Bundesbank-Präsident Jens Weidmann im Interview: "Flüchtlinge werden demographisches Problem nicht lösen"
Die Krise bei VW, die Integration von Flüchtlingen und das billige Geld im Euro-Raum: Bundesbank-Präsident Jens Weidmann spricht im Interview über die Herausforderungen für die deutsche Wirtschaft.
Herr Weidmann, die Welt ist in Unordnung. China schwächelt, es gibt neue Hiobsbotschaften aus Griechenland, die US-Notenbank Fed traut sich nicht, die Zinsen anzuheben, und Deutschland tut sich schwer mit dem Zustrom von Flüchtlingen. Was davon macht Ihnen am meisten Angst?

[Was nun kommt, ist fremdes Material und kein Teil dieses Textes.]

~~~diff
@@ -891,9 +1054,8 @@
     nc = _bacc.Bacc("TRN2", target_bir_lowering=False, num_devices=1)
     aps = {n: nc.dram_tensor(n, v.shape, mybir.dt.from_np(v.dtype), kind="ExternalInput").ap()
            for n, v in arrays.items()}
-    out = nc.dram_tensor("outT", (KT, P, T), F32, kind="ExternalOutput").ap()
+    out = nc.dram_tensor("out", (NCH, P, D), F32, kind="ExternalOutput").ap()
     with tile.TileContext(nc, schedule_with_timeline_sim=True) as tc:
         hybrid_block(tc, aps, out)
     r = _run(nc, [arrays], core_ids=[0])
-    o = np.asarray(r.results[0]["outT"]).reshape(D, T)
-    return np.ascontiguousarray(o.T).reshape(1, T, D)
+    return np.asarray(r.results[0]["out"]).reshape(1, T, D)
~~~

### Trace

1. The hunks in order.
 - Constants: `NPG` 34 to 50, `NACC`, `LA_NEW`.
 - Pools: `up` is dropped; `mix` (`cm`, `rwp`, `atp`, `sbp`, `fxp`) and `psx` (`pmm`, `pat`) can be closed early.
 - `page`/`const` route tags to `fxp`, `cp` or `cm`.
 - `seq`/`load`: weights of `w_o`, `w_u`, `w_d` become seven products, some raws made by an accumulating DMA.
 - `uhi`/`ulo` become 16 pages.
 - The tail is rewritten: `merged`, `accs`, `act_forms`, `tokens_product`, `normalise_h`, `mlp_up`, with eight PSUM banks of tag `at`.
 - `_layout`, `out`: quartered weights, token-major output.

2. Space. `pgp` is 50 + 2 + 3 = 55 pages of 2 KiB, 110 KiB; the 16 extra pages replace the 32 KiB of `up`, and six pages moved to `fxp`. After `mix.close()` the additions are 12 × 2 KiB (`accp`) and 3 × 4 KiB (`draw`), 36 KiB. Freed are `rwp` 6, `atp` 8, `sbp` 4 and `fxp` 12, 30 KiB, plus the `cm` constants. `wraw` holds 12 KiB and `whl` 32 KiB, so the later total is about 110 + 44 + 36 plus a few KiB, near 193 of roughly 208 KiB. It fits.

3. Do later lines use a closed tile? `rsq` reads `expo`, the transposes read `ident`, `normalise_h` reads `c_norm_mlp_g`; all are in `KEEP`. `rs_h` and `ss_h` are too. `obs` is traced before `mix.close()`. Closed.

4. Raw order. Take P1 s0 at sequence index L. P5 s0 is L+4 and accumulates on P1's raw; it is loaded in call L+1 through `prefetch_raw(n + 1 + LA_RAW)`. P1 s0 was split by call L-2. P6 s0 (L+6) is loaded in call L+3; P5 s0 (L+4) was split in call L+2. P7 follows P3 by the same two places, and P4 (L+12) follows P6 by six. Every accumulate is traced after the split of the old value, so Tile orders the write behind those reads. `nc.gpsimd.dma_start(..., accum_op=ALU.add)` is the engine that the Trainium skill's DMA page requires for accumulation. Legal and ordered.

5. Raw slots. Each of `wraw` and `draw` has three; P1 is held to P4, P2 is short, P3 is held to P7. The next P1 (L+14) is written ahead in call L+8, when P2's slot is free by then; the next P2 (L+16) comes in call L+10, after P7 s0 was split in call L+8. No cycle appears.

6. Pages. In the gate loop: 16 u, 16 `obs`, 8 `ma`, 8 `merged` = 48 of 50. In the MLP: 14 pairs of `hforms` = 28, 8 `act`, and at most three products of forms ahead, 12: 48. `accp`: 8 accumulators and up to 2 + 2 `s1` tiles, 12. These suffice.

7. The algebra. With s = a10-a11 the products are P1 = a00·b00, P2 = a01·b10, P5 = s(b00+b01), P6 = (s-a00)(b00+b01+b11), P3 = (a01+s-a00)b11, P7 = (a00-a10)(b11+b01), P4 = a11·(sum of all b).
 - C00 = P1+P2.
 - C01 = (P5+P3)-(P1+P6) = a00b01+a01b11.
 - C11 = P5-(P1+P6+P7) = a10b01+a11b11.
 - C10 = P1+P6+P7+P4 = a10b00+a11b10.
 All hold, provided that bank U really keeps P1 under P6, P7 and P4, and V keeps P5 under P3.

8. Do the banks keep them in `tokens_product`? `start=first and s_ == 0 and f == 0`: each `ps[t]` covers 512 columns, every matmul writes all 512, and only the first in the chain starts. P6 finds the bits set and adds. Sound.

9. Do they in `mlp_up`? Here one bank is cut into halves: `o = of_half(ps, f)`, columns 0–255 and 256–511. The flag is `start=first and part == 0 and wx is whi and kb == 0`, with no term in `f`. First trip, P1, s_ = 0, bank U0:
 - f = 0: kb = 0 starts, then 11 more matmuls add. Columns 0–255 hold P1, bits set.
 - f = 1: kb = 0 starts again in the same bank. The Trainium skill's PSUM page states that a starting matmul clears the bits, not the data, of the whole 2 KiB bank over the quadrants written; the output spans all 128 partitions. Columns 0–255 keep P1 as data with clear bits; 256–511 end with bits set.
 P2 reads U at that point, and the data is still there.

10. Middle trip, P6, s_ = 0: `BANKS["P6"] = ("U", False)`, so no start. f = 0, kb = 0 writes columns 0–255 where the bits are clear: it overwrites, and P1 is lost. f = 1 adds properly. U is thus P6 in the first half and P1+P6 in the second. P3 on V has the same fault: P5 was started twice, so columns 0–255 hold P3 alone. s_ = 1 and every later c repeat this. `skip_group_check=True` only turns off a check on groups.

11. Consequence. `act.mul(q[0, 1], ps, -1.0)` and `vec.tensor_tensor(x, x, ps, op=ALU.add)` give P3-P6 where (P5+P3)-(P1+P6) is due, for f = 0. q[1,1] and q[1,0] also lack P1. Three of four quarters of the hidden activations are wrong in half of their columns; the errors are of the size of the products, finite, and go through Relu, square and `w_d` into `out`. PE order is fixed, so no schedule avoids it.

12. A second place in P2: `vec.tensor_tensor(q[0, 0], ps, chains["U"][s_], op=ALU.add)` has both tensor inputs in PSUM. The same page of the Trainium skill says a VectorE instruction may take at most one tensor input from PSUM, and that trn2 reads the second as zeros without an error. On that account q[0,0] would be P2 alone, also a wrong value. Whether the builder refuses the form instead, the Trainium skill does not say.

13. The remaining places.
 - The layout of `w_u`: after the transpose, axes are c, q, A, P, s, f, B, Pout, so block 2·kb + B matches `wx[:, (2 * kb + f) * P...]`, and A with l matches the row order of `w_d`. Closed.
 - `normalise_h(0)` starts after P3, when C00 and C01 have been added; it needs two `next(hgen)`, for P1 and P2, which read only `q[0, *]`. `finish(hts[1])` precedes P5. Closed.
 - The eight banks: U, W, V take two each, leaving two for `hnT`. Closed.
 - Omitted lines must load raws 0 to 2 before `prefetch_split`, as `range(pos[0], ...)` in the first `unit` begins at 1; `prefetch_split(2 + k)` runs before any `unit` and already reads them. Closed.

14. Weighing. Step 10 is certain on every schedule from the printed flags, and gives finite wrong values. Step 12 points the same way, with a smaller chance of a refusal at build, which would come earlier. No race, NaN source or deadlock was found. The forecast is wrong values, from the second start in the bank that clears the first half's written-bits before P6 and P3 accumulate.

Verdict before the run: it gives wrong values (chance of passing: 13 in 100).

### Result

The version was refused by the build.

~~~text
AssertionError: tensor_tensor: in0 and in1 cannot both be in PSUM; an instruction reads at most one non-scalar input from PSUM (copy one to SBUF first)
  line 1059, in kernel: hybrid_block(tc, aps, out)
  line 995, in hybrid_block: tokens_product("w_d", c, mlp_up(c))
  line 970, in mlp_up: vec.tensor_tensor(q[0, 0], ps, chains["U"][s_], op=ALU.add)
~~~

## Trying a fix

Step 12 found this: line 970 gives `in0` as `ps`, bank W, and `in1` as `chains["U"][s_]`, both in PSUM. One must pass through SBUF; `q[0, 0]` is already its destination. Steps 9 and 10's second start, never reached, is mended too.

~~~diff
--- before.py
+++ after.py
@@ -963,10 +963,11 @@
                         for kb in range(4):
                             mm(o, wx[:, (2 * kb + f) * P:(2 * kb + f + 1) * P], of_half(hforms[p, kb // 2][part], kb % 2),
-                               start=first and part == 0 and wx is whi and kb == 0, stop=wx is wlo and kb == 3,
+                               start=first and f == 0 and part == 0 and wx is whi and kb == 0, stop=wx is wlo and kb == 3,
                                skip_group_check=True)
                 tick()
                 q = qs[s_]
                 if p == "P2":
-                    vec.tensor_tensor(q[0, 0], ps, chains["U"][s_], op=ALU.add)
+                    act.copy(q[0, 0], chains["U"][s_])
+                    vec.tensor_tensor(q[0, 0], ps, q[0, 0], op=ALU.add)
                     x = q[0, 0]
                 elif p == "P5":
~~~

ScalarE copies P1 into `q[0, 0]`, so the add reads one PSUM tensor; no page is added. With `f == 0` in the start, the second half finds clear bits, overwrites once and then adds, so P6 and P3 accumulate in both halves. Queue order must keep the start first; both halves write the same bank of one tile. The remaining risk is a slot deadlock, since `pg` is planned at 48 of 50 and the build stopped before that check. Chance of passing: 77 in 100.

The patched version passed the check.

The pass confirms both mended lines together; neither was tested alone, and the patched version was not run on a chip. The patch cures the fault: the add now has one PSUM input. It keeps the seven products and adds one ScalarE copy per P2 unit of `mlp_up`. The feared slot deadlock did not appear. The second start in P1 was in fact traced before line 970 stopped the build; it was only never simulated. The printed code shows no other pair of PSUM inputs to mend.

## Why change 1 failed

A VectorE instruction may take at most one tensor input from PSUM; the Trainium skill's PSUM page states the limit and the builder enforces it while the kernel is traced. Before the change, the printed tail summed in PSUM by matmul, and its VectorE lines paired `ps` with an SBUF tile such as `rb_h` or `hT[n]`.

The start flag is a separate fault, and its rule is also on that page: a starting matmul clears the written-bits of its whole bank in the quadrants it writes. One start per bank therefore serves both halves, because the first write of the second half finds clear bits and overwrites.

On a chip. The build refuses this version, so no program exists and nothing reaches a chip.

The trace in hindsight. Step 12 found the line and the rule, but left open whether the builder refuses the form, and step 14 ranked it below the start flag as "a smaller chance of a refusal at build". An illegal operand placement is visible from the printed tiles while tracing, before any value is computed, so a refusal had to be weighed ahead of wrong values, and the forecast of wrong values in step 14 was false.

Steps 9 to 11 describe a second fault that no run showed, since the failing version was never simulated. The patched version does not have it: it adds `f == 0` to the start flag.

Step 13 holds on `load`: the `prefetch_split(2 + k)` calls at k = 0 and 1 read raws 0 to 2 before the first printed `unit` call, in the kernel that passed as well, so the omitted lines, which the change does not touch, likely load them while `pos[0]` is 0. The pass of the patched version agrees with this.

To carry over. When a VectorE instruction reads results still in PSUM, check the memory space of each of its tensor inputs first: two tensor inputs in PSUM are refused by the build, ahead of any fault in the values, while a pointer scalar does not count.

Für Schwarzmalerei sehe ich keinen Anlass. Was zum Beispiel die Weltwirtschaft angeht, so erholt sie sich weiter, wenn auch etwas weniger dynamisch, als das vor kurzem noch erwartet wurde …
Woran liegt das?
Zum einen liegt es an der Schwäche der Rohstoff exportierenden Länder, die sich mit fallenden Ausfuhrerlösen konfrontiert sehen. Zum anderen hat sich die Wirtschaft in China abgekühlt. Das sehe ich aber nicht als Vorboten eines Konjunktureinbruchs, sondern als Folge des Übergangs zu einem nachhaltigeren Wachstumsmodell.
Was meinen Sie damit?
Chinas Wachstum hing in der Vergangenheit von massiven Investitionen – zeitweise machten sie beinahe die Hälfte der Wirtschaftsleistung aus – und dem Export von Industriegütern ab. Damit wurden in der Vergangenheit Wachstumsraten von zehn Prozent oder mehr erzielt, aber auf Dauer ist das nicht nachhaltig. Inzwischen hat sich die Wirtschaft weiterentwickelt, hin zu mehr konsumorientierten Dienstleistungen. Das geht zwar mit geringeren Wachstumsraten einher, ist aber insgesamt eine willkommene Normalisierung.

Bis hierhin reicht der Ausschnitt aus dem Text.